In the listing below, find the line that contains "3%, DMA 2% |" and the line that contains "### The profile page before, as it was taken". Quote both and every line between them, exactly, and nothing more.

DATASET EXTRACT >>
========

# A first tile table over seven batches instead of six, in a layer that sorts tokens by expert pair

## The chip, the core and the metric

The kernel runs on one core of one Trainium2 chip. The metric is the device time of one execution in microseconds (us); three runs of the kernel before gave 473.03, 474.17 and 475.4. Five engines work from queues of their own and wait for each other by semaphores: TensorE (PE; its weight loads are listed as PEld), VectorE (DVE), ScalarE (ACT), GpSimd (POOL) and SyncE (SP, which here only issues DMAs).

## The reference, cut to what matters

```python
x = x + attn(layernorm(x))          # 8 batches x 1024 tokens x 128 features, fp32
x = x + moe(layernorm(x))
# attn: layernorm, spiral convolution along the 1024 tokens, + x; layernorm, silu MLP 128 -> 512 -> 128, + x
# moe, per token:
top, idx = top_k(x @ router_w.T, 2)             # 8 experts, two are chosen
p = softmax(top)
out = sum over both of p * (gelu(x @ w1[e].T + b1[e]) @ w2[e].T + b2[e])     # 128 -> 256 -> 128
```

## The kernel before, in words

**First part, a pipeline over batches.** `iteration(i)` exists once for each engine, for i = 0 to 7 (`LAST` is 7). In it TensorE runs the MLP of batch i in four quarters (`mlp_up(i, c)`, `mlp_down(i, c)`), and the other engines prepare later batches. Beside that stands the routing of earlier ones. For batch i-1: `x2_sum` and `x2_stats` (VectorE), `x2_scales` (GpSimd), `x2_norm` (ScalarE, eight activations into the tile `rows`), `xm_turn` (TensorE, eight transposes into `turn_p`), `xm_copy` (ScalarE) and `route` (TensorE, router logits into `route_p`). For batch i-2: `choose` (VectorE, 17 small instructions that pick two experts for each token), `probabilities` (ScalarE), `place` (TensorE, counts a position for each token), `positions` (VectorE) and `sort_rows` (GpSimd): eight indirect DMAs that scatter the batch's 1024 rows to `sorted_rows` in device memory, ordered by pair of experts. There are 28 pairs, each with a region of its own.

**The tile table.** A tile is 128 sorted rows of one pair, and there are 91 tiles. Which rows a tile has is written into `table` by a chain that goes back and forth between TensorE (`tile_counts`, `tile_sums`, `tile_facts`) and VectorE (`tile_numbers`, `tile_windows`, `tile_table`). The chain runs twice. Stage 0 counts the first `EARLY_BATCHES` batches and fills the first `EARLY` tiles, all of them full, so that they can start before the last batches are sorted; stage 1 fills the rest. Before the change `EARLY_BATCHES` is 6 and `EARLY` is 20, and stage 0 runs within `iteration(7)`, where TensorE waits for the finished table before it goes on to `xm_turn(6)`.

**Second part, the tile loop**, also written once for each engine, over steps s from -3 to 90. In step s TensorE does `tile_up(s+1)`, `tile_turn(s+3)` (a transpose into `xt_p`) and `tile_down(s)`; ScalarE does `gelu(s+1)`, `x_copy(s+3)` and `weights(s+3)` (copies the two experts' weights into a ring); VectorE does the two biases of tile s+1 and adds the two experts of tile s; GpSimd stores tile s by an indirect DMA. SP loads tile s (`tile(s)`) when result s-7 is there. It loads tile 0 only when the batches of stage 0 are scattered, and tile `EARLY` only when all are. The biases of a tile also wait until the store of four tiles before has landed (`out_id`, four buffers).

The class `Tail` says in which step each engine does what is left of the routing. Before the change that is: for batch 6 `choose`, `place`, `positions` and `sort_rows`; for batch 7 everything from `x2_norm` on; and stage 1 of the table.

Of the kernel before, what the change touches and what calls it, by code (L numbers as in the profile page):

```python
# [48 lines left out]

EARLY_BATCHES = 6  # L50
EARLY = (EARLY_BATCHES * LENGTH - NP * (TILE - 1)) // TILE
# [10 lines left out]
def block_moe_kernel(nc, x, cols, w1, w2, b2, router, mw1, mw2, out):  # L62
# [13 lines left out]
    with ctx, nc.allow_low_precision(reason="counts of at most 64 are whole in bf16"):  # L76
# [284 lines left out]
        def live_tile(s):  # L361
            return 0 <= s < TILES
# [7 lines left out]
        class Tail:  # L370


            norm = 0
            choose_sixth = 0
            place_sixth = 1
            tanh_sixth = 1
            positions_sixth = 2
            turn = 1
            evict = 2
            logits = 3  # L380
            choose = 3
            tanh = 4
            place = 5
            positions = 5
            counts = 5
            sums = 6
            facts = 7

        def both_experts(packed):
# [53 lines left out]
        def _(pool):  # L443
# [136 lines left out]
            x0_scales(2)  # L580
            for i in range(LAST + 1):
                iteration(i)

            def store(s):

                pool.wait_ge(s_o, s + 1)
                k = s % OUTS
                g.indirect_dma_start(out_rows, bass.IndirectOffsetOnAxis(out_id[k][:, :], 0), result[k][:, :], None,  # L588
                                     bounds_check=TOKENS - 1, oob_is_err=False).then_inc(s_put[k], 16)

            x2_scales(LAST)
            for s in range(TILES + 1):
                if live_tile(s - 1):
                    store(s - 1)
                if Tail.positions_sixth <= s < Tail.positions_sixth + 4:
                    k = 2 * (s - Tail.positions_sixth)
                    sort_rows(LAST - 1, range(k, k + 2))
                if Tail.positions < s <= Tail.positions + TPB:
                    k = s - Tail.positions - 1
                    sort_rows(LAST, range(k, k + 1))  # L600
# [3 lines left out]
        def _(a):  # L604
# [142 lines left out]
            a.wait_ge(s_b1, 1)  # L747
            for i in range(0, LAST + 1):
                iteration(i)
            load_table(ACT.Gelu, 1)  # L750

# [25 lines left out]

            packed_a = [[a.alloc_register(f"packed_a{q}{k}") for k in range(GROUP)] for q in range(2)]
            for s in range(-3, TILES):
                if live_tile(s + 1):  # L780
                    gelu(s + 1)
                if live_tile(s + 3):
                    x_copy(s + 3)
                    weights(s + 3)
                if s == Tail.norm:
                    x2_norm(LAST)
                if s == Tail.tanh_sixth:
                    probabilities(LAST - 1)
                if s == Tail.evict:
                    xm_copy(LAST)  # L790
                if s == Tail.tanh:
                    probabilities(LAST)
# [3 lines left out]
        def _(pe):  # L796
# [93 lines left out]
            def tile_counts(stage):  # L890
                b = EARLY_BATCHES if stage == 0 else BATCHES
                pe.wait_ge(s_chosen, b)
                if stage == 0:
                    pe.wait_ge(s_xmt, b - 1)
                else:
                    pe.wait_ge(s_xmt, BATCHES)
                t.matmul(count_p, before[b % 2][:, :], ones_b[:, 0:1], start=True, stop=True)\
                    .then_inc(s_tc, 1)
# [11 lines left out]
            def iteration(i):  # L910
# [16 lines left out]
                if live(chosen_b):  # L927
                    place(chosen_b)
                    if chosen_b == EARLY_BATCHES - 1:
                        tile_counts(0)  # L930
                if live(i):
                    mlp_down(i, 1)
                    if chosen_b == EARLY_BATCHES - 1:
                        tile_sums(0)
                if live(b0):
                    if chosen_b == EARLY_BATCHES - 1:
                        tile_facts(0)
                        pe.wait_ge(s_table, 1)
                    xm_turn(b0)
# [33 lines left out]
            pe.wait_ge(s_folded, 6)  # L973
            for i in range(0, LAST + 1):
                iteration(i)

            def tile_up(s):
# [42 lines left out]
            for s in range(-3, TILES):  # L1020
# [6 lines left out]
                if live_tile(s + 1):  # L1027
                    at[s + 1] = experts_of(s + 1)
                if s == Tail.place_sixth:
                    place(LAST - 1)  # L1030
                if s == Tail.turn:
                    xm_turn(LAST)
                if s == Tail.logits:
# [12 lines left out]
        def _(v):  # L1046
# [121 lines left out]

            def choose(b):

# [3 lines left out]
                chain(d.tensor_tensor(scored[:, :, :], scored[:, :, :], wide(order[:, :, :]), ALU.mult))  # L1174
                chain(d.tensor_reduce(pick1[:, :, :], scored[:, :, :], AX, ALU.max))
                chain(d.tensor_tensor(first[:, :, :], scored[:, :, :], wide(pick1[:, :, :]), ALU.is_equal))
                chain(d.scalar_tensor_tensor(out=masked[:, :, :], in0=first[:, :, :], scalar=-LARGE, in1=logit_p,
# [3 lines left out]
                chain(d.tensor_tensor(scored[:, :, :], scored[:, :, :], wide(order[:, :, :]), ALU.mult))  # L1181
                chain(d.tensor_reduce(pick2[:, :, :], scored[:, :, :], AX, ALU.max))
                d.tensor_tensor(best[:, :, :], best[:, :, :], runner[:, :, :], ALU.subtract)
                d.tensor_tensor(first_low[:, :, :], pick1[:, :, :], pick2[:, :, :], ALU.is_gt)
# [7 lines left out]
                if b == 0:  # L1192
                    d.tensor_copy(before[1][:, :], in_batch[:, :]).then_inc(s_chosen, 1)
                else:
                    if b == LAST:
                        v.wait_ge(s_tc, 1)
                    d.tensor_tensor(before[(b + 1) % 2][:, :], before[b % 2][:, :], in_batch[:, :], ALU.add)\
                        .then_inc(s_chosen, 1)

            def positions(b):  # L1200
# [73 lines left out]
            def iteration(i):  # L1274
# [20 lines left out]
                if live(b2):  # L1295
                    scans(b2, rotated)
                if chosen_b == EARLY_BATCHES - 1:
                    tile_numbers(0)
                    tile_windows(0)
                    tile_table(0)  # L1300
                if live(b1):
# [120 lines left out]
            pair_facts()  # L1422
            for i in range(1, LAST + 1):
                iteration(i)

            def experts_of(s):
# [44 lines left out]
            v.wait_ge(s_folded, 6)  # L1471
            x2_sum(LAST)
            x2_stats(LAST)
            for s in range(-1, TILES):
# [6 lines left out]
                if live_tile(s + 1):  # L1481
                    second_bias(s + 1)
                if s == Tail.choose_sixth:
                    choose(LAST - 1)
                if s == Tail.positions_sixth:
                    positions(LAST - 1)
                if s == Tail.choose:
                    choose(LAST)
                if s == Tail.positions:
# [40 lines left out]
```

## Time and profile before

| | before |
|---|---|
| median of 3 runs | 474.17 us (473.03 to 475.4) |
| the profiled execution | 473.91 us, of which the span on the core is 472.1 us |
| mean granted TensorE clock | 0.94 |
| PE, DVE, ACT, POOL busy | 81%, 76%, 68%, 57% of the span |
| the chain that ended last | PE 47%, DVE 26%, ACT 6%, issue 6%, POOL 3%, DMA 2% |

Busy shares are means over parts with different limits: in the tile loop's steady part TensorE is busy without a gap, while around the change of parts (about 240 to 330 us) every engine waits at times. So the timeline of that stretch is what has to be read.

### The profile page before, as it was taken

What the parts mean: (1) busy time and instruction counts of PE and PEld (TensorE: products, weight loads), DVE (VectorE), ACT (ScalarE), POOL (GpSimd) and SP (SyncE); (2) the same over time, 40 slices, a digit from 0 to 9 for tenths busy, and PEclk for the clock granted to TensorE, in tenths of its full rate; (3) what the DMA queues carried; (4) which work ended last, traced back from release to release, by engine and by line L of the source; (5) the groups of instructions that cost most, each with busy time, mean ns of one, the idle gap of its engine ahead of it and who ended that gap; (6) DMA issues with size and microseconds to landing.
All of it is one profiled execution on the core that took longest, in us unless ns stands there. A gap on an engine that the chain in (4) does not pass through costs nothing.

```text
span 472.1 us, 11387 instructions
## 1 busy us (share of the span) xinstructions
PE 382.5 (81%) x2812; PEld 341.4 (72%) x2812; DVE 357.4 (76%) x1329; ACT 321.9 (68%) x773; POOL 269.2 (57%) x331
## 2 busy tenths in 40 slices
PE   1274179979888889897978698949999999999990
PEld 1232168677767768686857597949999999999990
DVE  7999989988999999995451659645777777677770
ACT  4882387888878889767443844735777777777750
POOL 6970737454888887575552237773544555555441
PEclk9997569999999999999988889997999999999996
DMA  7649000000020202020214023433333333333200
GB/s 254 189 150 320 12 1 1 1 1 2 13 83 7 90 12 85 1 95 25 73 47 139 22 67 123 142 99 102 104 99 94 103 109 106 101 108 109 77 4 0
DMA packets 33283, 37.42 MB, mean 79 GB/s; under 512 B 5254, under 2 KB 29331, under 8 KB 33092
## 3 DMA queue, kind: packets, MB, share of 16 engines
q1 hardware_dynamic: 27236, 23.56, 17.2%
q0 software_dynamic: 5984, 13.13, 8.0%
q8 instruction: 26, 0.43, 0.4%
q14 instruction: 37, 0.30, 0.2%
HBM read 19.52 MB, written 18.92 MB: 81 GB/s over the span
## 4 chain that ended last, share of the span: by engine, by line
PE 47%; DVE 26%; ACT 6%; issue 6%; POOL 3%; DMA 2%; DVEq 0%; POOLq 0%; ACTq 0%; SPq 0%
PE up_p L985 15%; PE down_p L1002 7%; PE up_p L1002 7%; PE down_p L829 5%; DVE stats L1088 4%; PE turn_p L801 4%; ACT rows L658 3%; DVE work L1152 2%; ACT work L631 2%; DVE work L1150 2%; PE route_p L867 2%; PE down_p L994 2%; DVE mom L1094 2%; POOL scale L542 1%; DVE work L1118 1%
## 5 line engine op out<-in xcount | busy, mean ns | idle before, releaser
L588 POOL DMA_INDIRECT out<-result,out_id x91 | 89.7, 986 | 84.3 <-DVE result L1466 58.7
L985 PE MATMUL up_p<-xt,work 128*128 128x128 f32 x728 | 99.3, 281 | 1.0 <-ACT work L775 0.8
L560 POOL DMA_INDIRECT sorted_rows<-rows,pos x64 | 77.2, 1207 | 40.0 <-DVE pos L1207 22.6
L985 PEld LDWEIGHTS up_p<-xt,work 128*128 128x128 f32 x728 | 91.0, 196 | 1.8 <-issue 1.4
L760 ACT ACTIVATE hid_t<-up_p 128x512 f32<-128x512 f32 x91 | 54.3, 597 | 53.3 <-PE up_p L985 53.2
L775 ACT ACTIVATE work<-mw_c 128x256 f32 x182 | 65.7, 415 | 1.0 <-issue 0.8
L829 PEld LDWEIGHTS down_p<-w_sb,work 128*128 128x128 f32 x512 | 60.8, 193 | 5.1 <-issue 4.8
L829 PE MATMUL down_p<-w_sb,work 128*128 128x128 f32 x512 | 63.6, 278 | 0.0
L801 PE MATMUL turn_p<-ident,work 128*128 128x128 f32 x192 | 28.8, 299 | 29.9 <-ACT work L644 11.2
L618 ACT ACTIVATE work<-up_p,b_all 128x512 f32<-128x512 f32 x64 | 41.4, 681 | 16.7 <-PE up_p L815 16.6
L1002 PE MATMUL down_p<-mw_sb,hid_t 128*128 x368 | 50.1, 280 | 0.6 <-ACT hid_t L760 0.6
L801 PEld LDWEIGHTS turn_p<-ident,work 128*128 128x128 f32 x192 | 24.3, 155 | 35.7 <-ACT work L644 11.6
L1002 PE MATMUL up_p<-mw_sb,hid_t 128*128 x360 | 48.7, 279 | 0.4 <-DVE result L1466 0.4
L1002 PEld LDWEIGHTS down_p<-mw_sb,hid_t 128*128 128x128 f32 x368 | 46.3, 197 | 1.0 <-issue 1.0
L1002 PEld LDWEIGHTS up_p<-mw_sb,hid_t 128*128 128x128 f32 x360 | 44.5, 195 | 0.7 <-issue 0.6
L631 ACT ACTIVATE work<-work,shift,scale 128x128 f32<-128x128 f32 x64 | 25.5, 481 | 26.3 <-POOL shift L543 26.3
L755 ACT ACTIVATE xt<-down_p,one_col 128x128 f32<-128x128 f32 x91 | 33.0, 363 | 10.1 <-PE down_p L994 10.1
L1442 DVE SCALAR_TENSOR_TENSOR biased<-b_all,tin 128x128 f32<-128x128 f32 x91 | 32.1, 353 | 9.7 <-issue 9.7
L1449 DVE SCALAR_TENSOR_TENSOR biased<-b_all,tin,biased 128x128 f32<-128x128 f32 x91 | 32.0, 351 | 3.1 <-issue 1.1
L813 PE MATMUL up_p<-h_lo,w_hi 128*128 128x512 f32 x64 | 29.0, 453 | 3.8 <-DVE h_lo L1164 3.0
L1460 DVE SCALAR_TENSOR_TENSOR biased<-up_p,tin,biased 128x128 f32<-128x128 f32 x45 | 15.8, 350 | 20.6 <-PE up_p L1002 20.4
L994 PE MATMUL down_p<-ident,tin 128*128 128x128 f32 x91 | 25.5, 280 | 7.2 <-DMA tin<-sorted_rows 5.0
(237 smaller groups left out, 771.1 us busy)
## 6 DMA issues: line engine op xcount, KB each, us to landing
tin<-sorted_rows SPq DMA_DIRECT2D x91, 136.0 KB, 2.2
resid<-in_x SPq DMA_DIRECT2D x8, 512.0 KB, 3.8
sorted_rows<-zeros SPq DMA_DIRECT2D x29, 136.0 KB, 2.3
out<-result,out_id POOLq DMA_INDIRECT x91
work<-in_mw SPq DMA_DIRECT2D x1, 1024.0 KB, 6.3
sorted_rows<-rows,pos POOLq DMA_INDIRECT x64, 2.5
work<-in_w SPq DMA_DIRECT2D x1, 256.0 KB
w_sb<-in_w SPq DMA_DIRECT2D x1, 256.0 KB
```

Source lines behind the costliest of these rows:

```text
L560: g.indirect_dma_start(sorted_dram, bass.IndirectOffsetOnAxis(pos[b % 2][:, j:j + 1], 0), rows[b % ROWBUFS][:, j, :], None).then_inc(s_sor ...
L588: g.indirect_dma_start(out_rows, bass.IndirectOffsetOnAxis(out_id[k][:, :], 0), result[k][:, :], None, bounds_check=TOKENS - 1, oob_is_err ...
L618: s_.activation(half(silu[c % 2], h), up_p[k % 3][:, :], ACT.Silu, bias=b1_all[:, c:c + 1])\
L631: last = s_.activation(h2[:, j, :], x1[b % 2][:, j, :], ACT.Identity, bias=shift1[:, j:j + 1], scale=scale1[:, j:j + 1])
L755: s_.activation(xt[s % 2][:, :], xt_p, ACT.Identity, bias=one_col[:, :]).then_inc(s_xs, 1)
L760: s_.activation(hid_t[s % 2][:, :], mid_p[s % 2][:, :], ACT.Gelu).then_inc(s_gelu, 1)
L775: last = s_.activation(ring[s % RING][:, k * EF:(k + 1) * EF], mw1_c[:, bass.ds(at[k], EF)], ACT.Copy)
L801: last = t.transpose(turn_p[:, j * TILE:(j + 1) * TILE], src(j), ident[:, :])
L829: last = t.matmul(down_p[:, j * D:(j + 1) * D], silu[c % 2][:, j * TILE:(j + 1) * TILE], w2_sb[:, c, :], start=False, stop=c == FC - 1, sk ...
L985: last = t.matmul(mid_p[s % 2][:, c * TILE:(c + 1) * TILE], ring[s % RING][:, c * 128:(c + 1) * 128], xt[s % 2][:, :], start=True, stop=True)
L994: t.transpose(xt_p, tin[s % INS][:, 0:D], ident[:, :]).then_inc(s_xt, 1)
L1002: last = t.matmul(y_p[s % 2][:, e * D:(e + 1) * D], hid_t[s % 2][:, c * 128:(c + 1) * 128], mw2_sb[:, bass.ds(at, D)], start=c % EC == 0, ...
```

========

RESPONSE FOR THIS EXERCISE >>
| the chain that ended last | PE 47%, DVE 26%, ACT 6%, issue 6%, POOL 3%, DMA 2% |

Busy shares are means over parts with different limits: in the tile loop's steady part TensorE is busy without a gap, while around the change of parts (about 240 to 330 us) every engine waits at times. So the timeline of that stretch is what has to be read.

### The profile page before, as it was taken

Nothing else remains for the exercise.